Cadet Inspectors (CIs) are ex-cadets who have completed their secondary school education and volunteered to continue their service in the National Police Cadet Corps in Singapore. They play a similar role to that of warrant officers in the military, not being a cadet nor officer, but in between, possessing a high level of hard and soft skills that can assist in training in their unit.

== Requirements ==
Ex-cadets must meet these following requirements in order to be eligible to apply:

1. They must have graduated from secondary school or be enrolled in a post-secondary educational institution;
2. They must have held the rank of Staff Sergeant or above when they were a cadet;
3. They must be physically fit (pass a medical examination) and have a Body Mass Index (BMI) of 27.5 or less;
4. They must possess all the following badges:

- 2nd Class Drill;
- Campcraft;
- Adventure Training Camp;
- Police Knowledge;
- Total Defence;

5. and have any one of the following badges:

- Marksmanship
- Community Safety and Security Programme
- Swimming
- Kayaking

== Details ==
Ex-cadets who want to become CIs must apply for entry into the course through their Unit's Officer-in-Charge (OC) and then attend the 2-week long Cadet Inspector Basic Training Course (CIBTC) held twice every year in June and December at the Home Team Academy and NPCC Camp Resilience in Pulau Ubin. During CIBTC, they will hold the rank of Cadet Inspector Trainee [CIT (NPCC)] and attend lectures teaching them about Cadet Inspectorship.

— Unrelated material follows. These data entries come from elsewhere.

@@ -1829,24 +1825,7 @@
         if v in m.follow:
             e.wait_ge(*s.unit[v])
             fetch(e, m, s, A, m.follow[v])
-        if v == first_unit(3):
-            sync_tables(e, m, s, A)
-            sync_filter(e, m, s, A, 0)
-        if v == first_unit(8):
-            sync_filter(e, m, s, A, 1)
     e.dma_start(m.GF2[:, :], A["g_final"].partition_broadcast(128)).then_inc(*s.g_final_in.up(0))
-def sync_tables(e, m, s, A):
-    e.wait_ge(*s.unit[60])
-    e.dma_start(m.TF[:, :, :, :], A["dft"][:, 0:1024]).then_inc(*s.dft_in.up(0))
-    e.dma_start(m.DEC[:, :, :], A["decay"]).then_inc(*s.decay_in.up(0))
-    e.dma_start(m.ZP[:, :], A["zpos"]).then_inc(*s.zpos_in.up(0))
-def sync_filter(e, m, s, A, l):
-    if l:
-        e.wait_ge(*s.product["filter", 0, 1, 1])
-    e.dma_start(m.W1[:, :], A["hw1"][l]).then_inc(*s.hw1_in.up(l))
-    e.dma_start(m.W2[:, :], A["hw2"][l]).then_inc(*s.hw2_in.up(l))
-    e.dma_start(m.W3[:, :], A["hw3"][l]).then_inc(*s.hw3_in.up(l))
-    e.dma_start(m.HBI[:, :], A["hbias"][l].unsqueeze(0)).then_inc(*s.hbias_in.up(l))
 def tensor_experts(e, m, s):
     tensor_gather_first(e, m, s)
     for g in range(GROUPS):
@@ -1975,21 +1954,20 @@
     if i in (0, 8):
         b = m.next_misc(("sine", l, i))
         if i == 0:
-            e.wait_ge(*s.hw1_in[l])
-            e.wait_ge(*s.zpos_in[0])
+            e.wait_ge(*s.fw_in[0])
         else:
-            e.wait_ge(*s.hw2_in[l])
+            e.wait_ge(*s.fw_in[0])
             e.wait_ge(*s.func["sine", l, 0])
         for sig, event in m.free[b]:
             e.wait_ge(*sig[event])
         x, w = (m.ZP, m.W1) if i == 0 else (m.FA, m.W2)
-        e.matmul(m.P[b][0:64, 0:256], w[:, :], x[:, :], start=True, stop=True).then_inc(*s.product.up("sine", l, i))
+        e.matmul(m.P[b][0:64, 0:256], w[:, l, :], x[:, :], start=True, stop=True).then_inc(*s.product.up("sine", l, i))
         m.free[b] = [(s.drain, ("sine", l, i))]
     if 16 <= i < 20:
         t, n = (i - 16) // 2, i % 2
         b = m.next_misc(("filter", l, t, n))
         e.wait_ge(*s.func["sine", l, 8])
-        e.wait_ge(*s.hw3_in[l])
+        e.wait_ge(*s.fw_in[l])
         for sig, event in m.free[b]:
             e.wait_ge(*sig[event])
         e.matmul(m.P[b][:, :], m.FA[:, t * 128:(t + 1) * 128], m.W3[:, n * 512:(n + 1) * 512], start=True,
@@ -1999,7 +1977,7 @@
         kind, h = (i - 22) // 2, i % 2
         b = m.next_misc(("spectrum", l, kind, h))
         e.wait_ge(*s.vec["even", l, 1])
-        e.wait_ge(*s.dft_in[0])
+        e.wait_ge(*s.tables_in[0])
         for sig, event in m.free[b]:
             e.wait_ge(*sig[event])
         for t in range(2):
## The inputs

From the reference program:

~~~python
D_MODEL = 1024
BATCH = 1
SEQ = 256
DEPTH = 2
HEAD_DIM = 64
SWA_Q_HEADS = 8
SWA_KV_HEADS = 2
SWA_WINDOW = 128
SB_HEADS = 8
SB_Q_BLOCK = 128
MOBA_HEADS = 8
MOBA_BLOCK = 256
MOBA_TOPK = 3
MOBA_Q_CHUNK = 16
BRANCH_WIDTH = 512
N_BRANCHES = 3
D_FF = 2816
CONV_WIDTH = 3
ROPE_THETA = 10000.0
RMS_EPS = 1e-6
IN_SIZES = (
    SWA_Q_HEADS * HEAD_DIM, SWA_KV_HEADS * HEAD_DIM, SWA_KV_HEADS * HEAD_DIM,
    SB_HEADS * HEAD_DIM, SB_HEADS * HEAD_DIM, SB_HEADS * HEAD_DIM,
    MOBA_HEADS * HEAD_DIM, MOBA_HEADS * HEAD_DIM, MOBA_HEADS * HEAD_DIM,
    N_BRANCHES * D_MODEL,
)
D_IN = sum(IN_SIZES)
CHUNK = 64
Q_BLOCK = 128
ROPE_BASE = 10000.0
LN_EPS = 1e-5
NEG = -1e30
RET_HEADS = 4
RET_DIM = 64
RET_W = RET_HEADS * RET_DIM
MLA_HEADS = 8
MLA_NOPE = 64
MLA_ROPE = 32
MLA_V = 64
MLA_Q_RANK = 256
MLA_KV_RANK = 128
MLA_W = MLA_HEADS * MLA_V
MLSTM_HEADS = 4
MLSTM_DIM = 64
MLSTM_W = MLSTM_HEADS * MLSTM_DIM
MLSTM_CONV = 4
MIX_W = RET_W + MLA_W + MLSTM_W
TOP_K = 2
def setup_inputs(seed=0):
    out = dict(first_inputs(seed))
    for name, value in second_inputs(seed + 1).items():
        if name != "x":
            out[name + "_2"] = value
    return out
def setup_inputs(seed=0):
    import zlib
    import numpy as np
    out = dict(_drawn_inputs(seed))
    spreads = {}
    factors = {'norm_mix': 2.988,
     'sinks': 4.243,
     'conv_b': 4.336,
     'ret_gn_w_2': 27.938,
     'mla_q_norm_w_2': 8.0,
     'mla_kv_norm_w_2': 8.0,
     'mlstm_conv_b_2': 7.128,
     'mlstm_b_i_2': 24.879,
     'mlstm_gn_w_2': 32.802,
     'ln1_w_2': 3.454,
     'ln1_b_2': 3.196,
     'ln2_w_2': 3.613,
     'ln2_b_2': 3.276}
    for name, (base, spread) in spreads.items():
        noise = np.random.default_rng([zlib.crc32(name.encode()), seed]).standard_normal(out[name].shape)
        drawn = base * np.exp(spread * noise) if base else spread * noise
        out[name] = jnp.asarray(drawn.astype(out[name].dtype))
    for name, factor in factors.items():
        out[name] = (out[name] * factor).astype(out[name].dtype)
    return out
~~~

Upon completion of the course, they will pass out and attain the rank of Probationary Cadet Inspector [P/CI (NPCC)].

After passing the probation requirements, they will attain the rank of Cadet Inspector [CI (NPCC)].

Cadet Inspectors who have served in the Corps for at least 2 years are eligible for promotion to the rank of Senior Cadet Inspector [SCI (NPCC)].

The rank insignia for CIT (NPCC) is one white stripe, while P/CI (NPCC) and CI (NPCC) is one white stripe and a pip, while SCI (NPCC) is two white stripes and a pip.

== Uniform ==
The No. 3 uniform worn by a Cadet Inspector is similar to that of a Cadet, with some slight differences:

Do note that the following differences are for the No. 3 Working Attire dress.

Differences in uniform between a Cadet and a Cadet Inspector
| Area | Cadet | Cadet Inspector |
|---|---|---|
| Head dress | Dark blue beret with a metal NPCC crest attached to it | Peak cap (for males) and a bowler hat (for females) with an embroidered NPCC crest attached to it |
| Collar | No accessories are to be attached to the collar | One embroided collar pin with the NPCC crest on it attached to each collar respectively |
| Chest pockets | Badges are attached at the sleeves and above the left and right chest pockets | Only the SPF-NPCC badge may be attached above the left chest pocket; no badges are to be attached above the right chest pocket and the sleeves |
| Foot wear | Male boots require the user to secure the foot tightly in the boot using a chain knot, female boots require the user to secure the boot using a butterfly knot | Male boots have a zip attached to it; zip is used to secure the foot in the boot, female boots are the same as female cadet boots |

== Opportunities ==
Cadet Inspectors are given the opportunity to return to their secondary school to continue teaching cadets there. They are also given the opportunity to participate in Area events, like their Area's Adventure Training Camp, Area Games Day and Secondary One Swearing-in Ceremony, Headquarters events like shooting competitions and the NPCC Annual Parade, and National events like the National Day Parade.